In 2009, University of Waterloo Professor of Physics and Astronomy, Qing-Bin Lu said [http://newsrelease.uwaterloo.ca/news.php?id=5051] “it was generally accepted for more than two decades that the Earth's ozone layer is depleted by chlorine atoms produced by the sun's ultraviolet light-induced destruction of chlorofluorocarbons (CFCs) in the atmosphere. But mounting evidence supports a new theory that says cosmic rays, rather than the sun's UV light, play the dominant role in breaking down ozone-depleting molecules and then ozone. … Cosmic rays are concentrated over the North and South Poles due to Earth's magnetic field, and have the highest electron-production rate at the height of 15 to 18 km above the ground -- where the ozone layer has been most depleted.

 

A 2007 study reported in Nature [http://www.nature.com/news/2007/070924/full/449382a.html] “As the world marks 20 years since the introduction of the Montreal Protocol to protect the ozone layer, Nature has learned of experimental data that threaten to shatter established theories of ozone chemistry. If the data are right, scientists will have to rethink their understanding of how ozone holes are formed and how that relates to climate change. … The rapid photolysis of Cl2O2 is a key reaction in the chemical model of ozone destruction developed 20 years ago.
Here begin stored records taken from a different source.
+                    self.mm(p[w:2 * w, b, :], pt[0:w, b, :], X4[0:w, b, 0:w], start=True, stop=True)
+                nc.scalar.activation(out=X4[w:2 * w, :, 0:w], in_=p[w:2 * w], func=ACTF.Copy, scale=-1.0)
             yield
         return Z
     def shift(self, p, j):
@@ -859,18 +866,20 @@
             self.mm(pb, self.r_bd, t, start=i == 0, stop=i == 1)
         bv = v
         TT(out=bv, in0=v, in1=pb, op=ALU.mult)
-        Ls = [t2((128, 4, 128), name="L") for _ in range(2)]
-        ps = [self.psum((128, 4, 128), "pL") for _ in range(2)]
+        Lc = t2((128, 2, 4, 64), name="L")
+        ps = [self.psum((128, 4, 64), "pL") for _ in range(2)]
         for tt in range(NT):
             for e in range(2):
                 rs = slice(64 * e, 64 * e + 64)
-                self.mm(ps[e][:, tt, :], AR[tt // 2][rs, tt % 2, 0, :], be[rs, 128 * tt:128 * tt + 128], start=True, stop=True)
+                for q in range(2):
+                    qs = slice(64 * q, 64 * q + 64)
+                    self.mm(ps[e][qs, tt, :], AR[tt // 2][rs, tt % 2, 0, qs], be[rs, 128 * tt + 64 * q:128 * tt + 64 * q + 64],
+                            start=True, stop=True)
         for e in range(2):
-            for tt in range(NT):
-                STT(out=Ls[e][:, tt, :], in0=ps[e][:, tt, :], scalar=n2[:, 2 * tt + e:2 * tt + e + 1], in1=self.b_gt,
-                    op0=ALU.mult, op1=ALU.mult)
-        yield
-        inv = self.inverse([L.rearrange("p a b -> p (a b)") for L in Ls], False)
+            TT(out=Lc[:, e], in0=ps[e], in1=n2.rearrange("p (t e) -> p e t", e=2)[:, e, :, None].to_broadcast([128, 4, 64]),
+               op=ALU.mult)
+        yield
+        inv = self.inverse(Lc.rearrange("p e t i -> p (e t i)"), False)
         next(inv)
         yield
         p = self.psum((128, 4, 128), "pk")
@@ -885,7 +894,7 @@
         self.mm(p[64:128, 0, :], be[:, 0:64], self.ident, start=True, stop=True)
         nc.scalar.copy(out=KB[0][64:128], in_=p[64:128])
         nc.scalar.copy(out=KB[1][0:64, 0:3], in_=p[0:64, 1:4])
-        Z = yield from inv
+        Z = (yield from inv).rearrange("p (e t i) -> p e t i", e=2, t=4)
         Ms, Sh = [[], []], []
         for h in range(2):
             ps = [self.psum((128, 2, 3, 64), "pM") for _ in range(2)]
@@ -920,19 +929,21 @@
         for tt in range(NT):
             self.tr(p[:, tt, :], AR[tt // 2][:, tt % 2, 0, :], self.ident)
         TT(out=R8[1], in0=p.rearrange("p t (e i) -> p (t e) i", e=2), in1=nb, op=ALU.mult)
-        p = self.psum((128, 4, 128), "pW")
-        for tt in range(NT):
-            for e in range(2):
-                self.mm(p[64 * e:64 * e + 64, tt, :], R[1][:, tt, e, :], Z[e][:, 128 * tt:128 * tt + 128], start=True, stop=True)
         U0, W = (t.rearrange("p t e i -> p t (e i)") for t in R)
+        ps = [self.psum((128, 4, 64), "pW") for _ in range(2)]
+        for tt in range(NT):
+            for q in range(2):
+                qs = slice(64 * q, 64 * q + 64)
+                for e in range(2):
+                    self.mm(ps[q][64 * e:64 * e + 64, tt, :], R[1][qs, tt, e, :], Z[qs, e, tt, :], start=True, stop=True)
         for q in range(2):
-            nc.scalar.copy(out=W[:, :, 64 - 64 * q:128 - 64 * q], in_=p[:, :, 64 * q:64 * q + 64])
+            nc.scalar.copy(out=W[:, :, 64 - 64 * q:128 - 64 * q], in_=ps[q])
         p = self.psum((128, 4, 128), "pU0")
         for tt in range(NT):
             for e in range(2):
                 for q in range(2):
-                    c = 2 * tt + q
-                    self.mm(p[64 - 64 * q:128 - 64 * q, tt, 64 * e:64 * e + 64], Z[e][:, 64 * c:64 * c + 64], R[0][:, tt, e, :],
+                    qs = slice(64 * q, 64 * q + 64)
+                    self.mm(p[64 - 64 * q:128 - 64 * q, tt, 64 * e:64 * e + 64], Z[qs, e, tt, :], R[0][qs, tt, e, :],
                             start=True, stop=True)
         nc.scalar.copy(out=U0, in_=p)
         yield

If the rate is substantially lower than previously thought, then it would not be possible to create enough aggressive chlorine radicals to explain the observed ozone losses at high latitudes, says Rex. The extent of the discrepancy became apparent only when he incorporated the new photolysis rate into a chemical model of ozone depletion. The result was a shock: at least 60% of ozone destruction at the poles seems to be due to an unknown mechanism, Rex told a meeting of stratosphere researchers in Bremen, Germany, last week.

 

 

 

[Ref. 1] - WMO/UNEP: “SCIENTIFIC ASSESSMENT OF OZONE DEPLETION: 2006” by the SCIENTIFIC ASSESSMENT PANEL OF THE MONTREAL PROTOCOL ON SUBSTANCES THAT DEPLETE THE OZONE LAYER [http://www.wmo.ch/pages/prog/arep/gaw/reports/ozone_2006/pdf/exec_sum_18aug.pdf]

 

Significant statements from the above report:

 

  • Model simulations suggest that changes in climate, specifically the cooling of the stratosphere associated with increases in the abundance of carbon dioxide, may hasten the return of global [(60°S-60°N)] column ozone to pre-1980 values by up to 15 years”. Perhaps CO2 isn’t all-bad.

 

  • In retrospect, it is evident that temperature trends derived over time scales of 1-2 decades, though they may appear statistically significant, are not robust because of large interannual and decadal variability in observed temperatures.” If only the UN IPCC had the same knowledge about not misinterpreting short-term data.